**DATA FOR PROCESSING**:
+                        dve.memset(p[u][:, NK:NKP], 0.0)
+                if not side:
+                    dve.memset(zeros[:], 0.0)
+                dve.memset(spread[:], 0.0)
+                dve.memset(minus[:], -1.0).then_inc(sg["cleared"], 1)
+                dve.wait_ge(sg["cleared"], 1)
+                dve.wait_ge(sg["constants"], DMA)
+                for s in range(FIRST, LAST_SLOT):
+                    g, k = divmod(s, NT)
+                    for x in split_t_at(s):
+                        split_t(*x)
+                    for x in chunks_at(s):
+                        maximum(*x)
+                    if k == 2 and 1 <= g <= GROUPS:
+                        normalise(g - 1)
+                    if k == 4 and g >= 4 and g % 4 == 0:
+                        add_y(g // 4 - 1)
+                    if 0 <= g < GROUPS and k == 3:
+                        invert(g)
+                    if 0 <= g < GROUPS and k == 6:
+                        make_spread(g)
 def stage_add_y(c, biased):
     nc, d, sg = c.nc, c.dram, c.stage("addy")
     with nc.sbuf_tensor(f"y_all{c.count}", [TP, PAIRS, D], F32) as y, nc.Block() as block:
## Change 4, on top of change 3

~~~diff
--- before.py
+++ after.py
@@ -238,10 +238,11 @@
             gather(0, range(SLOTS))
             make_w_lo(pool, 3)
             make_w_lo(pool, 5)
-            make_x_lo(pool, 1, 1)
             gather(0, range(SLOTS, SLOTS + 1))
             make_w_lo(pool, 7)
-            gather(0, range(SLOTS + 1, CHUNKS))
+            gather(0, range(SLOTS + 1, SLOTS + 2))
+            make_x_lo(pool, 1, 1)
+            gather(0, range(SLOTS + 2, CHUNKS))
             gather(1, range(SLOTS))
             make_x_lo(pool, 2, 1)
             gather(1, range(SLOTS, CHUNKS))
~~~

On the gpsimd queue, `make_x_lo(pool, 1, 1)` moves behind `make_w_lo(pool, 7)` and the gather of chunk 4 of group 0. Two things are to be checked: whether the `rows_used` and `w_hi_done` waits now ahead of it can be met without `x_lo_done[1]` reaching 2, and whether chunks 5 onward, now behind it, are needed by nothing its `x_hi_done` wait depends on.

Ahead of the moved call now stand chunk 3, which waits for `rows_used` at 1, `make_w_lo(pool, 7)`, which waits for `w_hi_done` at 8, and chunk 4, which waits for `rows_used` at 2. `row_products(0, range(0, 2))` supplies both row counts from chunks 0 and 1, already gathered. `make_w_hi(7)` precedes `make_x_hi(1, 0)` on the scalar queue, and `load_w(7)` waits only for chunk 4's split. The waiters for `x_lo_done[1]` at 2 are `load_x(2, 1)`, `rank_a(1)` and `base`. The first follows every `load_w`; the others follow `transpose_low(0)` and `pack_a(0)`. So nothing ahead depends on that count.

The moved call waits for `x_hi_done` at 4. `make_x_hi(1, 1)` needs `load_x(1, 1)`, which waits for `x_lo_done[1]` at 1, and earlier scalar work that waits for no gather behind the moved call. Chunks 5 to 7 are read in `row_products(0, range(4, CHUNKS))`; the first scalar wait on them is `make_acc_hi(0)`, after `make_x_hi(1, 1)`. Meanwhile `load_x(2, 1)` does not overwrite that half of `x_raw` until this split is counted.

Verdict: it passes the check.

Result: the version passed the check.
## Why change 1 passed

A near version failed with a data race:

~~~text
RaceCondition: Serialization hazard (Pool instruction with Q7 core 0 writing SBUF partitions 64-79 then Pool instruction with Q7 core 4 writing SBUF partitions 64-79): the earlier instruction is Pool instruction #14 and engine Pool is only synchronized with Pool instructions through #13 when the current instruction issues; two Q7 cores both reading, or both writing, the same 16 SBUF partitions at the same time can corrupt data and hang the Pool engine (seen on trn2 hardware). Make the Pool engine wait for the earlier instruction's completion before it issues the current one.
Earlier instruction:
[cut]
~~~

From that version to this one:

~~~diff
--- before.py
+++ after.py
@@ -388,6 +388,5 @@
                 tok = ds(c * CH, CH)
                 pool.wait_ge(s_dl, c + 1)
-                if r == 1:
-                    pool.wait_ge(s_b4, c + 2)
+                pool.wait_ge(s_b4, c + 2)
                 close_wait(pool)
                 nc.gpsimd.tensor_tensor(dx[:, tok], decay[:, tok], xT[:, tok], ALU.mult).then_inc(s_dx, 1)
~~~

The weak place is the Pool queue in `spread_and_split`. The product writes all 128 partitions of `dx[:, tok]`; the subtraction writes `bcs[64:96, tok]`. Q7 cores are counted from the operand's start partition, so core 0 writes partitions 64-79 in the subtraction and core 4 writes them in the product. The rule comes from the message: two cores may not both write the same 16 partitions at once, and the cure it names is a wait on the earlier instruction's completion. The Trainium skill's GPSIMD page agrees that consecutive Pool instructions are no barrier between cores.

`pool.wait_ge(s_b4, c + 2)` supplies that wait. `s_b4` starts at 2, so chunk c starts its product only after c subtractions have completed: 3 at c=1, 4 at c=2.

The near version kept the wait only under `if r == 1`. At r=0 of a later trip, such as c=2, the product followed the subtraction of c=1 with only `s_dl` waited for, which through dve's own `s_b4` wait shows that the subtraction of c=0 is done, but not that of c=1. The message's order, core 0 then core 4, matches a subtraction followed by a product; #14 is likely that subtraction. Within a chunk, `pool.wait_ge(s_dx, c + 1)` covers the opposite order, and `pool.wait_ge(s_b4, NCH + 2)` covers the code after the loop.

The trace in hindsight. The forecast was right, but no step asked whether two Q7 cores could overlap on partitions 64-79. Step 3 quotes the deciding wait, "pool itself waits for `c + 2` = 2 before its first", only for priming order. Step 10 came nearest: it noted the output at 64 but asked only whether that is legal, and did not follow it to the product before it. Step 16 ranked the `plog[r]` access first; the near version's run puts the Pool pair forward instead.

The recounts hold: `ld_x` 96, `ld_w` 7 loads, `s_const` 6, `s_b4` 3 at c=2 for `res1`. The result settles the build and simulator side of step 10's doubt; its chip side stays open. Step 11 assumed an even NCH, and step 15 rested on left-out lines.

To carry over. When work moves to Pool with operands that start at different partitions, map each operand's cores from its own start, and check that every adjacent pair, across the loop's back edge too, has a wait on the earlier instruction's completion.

==

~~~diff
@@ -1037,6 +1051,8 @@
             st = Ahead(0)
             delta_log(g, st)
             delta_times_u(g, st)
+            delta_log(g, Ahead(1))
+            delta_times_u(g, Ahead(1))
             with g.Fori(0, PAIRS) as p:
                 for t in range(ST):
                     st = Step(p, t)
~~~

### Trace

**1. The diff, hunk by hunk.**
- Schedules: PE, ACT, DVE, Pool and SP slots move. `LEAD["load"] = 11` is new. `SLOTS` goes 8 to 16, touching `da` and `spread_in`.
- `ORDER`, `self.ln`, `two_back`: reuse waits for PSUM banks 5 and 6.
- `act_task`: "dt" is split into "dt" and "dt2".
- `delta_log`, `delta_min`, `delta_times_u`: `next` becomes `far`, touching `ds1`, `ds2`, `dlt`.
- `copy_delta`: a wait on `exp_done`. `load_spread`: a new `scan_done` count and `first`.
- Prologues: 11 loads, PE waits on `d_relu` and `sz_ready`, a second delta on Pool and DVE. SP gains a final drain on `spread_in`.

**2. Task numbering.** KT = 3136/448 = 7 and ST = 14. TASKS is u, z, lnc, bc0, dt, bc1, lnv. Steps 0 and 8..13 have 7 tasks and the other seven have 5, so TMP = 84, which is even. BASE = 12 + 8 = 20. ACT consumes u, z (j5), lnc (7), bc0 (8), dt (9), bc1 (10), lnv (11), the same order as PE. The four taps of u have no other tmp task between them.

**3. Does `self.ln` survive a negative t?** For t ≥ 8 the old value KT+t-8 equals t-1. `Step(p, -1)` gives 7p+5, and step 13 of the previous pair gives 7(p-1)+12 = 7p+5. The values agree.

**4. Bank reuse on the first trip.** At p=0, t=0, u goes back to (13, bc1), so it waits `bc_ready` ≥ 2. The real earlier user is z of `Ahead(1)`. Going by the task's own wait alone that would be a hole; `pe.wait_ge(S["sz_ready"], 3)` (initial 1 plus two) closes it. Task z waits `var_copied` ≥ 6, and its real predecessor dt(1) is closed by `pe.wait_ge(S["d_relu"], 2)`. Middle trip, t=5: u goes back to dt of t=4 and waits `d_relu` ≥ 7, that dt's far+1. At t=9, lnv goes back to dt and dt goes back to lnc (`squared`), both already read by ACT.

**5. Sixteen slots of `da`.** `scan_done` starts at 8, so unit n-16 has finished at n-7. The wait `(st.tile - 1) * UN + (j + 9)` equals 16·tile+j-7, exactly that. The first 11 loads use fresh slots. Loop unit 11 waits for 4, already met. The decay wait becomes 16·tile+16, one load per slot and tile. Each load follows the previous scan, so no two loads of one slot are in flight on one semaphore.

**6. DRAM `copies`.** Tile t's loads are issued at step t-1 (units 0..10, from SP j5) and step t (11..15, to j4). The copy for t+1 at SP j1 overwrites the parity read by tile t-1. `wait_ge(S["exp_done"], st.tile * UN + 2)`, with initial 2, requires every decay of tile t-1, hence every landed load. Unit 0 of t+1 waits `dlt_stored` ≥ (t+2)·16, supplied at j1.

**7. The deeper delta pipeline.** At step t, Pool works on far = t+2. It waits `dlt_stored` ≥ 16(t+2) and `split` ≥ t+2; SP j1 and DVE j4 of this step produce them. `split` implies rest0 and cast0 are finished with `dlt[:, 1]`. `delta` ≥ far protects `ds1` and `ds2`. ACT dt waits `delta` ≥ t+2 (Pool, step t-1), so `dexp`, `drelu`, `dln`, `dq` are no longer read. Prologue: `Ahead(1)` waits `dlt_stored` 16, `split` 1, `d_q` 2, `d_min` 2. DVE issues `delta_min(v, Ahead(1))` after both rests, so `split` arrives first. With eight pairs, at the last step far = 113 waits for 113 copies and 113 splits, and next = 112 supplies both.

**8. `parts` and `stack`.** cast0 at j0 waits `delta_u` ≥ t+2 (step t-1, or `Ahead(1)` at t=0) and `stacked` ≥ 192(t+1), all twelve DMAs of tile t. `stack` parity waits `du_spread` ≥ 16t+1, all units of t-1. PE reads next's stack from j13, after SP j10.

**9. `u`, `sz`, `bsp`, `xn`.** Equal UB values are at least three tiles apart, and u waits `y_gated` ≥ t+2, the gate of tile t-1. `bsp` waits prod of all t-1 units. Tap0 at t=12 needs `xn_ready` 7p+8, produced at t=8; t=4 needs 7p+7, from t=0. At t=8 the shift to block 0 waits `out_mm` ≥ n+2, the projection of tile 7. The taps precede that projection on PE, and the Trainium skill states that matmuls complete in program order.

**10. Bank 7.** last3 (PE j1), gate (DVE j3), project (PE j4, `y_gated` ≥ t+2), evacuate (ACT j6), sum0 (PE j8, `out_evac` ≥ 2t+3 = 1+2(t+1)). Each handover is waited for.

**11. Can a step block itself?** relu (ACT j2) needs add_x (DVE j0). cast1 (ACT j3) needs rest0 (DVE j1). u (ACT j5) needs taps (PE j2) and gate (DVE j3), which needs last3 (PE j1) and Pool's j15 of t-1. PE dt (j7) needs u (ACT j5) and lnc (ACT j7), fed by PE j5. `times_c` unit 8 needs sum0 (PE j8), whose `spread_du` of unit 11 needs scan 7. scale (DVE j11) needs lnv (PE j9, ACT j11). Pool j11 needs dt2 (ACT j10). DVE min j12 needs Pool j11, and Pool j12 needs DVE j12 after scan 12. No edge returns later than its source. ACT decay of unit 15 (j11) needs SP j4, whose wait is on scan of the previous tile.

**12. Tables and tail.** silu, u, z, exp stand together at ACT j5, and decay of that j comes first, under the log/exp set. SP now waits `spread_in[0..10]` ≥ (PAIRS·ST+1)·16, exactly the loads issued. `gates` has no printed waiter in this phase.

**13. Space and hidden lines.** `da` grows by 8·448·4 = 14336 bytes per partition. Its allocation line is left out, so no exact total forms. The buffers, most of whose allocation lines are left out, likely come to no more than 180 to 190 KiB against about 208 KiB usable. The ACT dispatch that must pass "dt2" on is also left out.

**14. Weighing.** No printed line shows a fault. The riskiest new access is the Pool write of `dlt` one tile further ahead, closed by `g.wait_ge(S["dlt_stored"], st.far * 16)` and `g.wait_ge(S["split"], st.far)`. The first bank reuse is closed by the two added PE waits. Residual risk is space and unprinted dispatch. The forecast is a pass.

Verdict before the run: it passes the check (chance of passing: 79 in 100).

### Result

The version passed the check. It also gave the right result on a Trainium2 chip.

**TASK TO COMPLETE**:
Among the lines of the records, copy out each one that contains the word "touching".

**WRITTEN SOLUTION**:
- Schedules: PE, ACT, DVE, Pool and SP slots move. `LEAD["load"] = 11` is new. `SLOTS` goes 8 to 16, touching `da` and `spread_in`.
- `delta_log`, `delta_min`, `delta_times_u`: `next` becomes `far`, touching `ds1`, `ds2`, `dlt`.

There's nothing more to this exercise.